▶ [Supplied data]:
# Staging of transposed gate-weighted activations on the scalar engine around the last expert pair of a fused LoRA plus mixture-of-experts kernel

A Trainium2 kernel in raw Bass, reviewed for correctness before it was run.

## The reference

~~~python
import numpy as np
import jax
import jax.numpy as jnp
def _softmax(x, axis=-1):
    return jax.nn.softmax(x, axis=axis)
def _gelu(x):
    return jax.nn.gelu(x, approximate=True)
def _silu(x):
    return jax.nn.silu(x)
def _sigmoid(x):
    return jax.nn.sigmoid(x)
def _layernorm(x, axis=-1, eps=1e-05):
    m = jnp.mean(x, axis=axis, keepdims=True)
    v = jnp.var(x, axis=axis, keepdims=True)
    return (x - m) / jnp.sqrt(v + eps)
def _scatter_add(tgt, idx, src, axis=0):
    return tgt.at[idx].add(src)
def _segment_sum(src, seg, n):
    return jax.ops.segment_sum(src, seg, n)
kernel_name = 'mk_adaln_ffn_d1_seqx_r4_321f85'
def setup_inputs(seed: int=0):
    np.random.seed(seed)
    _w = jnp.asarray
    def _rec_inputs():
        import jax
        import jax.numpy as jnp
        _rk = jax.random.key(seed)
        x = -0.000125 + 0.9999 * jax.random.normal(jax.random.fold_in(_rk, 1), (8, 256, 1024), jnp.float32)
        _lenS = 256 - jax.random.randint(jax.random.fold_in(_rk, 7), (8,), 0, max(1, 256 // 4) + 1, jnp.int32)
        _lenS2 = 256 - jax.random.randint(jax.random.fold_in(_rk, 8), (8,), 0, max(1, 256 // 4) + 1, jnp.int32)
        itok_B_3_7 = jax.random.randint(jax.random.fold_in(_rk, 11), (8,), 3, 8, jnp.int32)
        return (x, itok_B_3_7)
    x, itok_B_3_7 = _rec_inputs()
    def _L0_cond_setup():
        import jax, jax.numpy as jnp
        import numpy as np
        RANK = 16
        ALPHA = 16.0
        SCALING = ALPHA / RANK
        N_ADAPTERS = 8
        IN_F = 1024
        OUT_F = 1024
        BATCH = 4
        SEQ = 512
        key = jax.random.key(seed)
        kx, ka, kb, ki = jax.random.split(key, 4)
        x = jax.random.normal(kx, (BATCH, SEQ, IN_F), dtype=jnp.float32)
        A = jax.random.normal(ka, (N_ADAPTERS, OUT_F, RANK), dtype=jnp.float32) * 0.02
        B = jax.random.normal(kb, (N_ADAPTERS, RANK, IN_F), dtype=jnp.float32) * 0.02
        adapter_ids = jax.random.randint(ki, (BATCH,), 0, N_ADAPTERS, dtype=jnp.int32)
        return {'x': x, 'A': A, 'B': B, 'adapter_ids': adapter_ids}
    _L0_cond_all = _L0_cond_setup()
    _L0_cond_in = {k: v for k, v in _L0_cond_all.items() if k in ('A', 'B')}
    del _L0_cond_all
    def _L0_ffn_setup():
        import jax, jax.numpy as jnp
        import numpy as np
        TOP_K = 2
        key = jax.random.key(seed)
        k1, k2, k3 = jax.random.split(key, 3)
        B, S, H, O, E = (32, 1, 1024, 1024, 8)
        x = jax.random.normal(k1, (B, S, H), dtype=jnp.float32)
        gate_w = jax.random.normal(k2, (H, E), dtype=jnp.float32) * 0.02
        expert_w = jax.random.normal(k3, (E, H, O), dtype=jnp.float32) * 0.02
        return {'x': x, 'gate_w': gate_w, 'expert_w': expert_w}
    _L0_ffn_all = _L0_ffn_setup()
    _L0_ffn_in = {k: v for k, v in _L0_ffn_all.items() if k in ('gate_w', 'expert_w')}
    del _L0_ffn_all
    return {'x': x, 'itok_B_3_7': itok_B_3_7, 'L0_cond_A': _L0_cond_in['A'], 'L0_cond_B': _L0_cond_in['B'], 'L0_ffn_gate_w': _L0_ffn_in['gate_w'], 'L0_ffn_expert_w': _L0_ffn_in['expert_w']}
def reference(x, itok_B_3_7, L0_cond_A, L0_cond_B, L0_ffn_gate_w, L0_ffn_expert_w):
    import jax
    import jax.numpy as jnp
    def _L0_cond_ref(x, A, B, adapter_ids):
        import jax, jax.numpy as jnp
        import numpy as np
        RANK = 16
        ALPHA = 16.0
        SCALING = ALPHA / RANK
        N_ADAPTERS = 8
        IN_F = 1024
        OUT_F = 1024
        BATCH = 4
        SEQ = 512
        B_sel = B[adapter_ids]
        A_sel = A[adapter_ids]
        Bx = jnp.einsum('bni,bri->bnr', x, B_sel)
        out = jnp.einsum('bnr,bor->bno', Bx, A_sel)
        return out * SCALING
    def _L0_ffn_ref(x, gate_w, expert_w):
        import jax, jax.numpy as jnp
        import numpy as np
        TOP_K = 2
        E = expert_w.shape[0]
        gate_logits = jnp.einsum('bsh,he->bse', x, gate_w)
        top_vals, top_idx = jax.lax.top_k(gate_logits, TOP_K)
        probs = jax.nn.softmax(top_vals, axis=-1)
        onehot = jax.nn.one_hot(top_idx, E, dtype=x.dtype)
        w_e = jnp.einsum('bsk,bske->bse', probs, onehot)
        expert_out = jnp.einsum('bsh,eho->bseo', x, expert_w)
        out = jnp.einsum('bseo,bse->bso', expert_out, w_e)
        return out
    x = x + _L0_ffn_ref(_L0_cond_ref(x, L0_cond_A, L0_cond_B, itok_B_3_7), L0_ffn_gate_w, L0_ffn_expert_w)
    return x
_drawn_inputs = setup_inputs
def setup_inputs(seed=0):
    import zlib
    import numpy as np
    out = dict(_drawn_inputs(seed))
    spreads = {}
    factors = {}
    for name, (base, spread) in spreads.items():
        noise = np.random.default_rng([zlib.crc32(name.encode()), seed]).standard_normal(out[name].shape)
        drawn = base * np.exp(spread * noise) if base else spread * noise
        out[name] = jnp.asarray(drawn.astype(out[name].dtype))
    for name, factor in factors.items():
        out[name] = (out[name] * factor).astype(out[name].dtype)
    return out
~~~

...

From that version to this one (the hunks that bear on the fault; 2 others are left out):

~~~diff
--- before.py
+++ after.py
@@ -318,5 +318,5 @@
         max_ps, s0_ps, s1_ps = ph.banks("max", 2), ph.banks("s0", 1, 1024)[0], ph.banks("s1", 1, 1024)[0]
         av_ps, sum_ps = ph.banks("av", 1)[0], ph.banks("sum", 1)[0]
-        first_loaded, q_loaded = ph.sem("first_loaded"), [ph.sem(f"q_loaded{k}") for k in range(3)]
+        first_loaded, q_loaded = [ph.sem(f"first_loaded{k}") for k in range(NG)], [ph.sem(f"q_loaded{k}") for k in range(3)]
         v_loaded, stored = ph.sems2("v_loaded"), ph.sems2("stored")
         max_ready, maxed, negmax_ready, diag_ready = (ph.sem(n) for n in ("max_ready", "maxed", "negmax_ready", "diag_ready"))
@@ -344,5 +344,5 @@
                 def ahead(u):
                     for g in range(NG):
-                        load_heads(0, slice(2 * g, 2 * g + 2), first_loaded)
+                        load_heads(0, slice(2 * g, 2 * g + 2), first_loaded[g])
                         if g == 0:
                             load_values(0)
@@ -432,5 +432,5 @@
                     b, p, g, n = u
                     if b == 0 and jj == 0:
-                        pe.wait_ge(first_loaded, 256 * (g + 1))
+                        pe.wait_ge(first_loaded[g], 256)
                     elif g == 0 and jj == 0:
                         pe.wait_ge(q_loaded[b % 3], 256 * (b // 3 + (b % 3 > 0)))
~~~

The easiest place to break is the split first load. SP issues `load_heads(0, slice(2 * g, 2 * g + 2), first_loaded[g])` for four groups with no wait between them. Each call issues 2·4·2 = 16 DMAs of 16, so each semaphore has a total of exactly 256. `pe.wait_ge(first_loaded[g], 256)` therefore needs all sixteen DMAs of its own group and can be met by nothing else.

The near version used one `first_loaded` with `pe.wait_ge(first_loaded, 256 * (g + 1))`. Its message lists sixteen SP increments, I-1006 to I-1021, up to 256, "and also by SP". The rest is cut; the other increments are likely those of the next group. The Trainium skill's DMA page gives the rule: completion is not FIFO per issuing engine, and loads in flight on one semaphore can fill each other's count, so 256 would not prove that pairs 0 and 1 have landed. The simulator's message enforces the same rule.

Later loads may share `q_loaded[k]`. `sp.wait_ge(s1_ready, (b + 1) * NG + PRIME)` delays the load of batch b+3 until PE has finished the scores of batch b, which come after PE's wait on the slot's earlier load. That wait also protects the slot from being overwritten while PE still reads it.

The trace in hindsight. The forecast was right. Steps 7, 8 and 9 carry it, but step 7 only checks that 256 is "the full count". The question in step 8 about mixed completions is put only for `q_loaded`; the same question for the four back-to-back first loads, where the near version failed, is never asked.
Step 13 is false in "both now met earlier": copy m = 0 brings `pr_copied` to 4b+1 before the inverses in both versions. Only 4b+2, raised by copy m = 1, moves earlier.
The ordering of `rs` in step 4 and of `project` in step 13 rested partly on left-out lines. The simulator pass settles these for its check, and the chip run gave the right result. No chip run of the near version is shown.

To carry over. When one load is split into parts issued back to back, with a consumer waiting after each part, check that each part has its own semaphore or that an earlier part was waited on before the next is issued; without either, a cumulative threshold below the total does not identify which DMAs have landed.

▶ [Task to carry out]:
Throughout the data above, count the lines in which the word "slice" occurs; supply the number alone.

▶ [Answer box]:
3